- **YOUR OBJECTIVE**:
Starting with the first line and ending with the last, transcribe the data exactly.

Items from a dataset

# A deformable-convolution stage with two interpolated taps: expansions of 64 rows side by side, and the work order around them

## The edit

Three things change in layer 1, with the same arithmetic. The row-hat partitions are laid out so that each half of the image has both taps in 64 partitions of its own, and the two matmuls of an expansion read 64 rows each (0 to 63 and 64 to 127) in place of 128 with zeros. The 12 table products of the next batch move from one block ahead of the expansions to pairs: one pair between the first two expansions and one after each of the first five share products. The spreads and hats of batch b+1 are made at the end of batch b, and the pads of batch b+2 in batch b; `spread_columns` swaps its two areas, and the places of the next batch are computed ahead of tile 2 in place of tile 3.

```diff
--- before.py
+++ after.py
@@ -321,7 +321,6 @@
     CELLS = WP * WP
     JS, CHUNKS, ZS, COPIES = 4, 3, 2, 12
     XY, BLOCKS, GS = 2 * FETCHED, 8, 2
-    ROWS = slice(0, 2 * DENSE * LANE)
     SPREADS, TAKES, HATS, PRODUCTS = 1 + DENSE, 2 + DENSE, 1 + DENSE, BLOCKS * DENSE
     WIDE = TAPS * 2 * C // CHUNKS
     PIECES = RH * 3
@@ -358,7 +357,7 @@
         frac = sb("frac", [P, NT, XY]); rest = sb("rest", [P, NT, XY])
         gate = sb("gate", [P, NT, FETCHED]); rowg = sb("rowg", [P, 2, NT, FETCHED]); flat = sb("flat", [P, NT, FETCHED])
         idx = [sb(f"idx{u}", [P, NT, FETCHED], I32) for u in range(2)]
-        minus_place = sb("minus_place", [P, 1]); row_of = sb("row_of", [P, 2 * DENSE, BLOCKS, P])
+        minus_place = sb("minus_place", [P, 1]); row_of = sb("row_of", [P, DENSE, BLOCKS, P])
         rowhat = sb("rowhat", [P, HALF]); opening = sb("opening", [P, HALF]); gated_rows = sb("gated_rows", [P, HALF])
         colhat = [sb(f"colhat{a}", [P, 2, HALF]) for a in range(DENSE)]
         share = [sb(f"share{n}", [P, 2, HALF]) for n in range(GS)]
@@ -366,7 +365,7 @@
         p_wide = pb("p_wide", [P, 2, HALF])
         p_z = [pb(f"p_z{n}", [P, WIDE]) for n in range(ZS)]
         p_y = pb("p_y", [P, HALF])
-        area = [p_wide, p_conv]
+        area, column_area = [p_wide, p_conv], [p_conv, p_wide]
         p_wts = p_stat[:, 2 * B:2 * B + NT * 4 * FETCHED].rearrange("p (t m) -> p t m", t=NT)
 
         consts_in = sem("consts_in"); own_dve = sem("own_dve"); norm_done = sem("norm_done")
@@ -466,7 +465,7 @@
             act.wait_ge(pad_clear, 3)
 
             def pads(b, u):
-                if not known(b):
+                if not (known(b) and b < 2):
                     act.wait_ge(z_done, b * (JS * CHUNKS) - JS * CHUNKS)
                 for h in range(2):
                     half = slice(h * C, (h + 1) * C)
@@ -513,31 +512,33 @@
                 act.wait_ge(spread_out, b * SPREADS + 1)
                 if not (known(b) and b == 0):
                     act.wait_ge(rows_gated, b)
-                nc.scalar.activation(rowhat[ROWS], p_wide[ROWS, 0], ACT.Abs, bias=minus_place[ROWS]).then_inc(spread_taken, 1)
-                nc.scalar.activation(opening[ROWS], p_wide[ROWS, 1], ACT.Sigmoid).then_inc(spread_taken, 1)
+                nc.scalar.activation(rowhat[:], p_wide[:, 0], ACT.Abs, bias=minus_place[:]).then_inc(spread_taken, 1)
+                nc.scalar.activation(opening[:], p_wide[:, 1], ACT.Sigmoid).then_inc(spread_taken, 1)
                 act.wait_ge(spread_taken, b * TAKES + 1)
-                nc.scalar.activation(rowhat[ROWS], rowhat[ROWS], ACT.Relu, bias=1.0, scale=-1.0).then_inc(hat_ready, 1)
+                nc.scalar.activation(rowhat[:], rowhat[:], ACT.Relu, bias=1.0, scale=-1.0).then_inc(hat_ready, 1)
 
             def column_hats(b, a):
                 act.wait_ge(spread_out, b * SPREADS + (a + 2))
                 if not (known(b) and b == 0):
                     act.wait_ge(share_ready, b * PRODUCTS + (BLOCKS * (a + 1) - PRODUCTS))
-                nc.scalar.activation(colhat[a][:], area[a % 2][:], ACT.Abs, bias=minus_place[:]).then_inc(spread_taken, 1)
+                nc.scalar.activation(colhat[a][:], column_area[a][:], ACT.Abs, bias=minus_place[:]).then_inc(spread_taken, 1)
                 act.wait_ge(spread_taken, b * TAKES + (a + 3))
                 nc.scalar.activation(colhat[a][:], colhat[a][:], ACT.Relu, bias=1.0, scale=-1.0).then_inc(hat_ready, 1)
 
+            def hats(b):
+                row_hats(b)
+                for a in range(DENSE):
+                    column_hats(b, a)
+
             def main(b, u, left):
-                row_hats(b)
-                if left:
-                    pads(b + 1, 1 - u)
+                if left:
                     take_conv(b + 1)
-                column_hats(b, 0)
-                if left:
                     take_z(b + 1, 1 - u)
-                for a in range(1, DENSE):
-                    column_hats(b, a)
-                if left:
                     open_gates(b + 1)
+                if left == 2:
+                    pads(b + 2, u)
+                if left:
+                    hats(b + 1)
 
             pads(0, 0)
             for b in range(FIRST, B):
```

- **ANSWER SPACE**:
# A deformable-convolution stage with two interpolated taps: expansions of 64 rows side by side, and the work order around them

## The edit

Three things change in layer 1, with the same arithmetic. The row-hat partitions are laid out so that each half of the image has both taps in 64 partitions of its own, and the two matmuls of an expansion read 64 rows each (0 to 63 and 64 to 127) in place of 128 with zeros. The 12 table products of the next batch move from one block ahead of the expansions to pairs: one pair between the first two expansions and one after each of the first five share products. The spreads and hats of batch b+1 are made at the end of batch b, and the pads of batch b+2 in batch b; `spread_columns` swaps its two areas, and the places of the next batch are computed ahead of tile 2 in place of tile 3.

```diff
--- before.py
+++ after.py
@@ -321,7 +321,6 @@
     CELLS = WP * WP
     JS, CHUNKS, ZS, COPIES = 4, 3, 2, 12
     XY, BLOCKS, GS = 2 * FETCHED, 8, 2
-    ROWS = slice(0, 2 * DENSE * LANE)
     SPREADS, TAKES, HATS, PRODUCTS = 1 + DENSE, 2 + DENSE, 1 + DENSE, BLOCKS * DENSE
     WIDE = TAPS * 2 * C // CHUNKS
     PIECES = RH * 3
@@ -358,7 +357,7 @@
         frac = sb("frac", [P, NT, XY]); rest = sb("rest", [P, NT, XY])
         gate = sb("gate", [P, NT, FETCHED]); rowg = sb("rowg", [P, 2, NT, FETCHED]); flat = sb("flat", [P, NT, FETCHED])
         idx = [sb(f"idx{u}", [P, NT, FETCHED], I32) for u in range(2)]
-        minus_place = sb("minus_place", [P, 1]); row_of = sb("row_of", [P, 2 * DENSE, BLOCKS, P])
+        minus_place = sb("minus_place", [P, 1]); row_of = sb("row_of", [P, DENSE, BLOCKS, P])
         rowhat = sb("rowhat", [P, HALF]); opening = sb("opening", [P, HALF]); gated_rows = sb("gated_rows", [P, HALF])
         colhat = [sb(f"colhat{a}", [P, 2, HALF]) for a in range(DENSE)]
         share = [sb(f"share{n}", [P, 2, HALF]) for n in range(GS)]
@@ -366,7 +365,7 @@
         p_wide = pb("p_wide", [P, 2, HALF])
         p_z = [pb(f"p_z{n}", [P, WIDE]) for n in range(ZS)]
         p_y = pb("p_y", [P, HALF])
-        area = [p_wide, p_conv]
+        area, column_area = [p_wide, p_conv], [p_conv, p_wide]
         p_wts = p_stat[:, 2 * B:2 * B + NT * 4 * FETCHED].rearrange("p (t m) -> p t m", t=NT)
 
         consts_in = sem("consts_in"); own_dve = sem("own_dve"); norm_done = sem("norm_done")
@@ -466,7 +465,7 @@
             act.wait_ge(pad_clear, 3)
 
             def pads(b, u):
-                if not known(b):
+                if not (known(b) and b < 2):
                     act.wait_ge(z_done, b * (JS * CHUNKS) - JS * CHUNKS)
                 for h in range(2):
                     half = slice(h * C, (h + 1) * C)
@@ -513,31 +512,33 @@
                 act.wait_ge(spread_out, b * SPREADS + 1)
                 if not (known(b) and b == 0):
                     act.wait_ge(rows_gated, b)
-                nc.scalar.activation(rowhat[ROWS], p_wide[ROWS, 0], ACT.Abs, bias=minus_place[ROWS]).then_inc(spread_taken, 1)
-                nc.scalar.activation(opening[ROWS], p_wide[ROWS, 1], ACT.Sigmoid).then_inc(spread_taken, 1)
+                nc.scalar.activation(rowhat[:], p_wide[:, 0], ACT.Abs, bias=minus_place[:]).then_inc(spread_taken, 1)
+                nc.scalar.activation(opening[:], p_wide[:, 1], ACT.Sigmoid).then_inc(spread_taken, 1)
                 act.wait_ge(spread_taken, b * TAKES + 1)
-                nc.scalar.activation(rowhat[ROWS], rowhat[ROWS], ACT.Relu, bias=1.0, scale=-1.0).then_inc(hat_ready, 1)
+                nc.scalar.activation(rowhat[:], rowhat[:], ACT.Relu, bias=1.0, scale=-1.0).then_inc(hat_ready, 1)
 
             def column_hats(b, a):
                 act.wait_ge(spread_out, b * SPREADS + (a + 2))
                 if not (known(b) and b == 0):
                     act.wait_ge(share_ready, b * PRODUCTS + (BLOCKS * (a + 1) - PRODUCTS))
-                nc.scalar.activation(colhat[a][:], area[a % 2][:], ACT.Abs, bias=minus_place[:]).then_inc(spread_taken, 1)
+                nc.scalar.activation(colhat[a][:], column_area[a][:], ACT.Abs, bias=minus_place[:]).then_inc(spread_taken, 1)
                 act.wait_ge(spread_taken, b * TAKES + (a + 3))
                 nc.scalar.activation(colhat[a][:], colhat[a][:], ACT.Relu, bias=1.0, scale=-1.0).then_inc(hat_ready, 1)
 
+            def hats(b):
+                row_hats(b)
+                for a in range(DENSE):
+                    column_hats(b, a)
+
             def main(b, u, left):
-                row_hats(b)
-                if left:
-                    pads(b + 1, 1 - u)
+                if left:
                     take_conv(b + 1)
-                column_hats(b, 0)
-                if left:
                     take_z(b + 1, 1 - u)
-                for a in range(1, DENSE):
-                    column_hats(b, a)
-                if left:
                     open_gates(b + 1)
+                if left == 2:
+                    pads(b + 2, u)
+                if left:
+                    hats(b + 1)
 
             pads(0, 0)
             for b in range(FIRST, B):
```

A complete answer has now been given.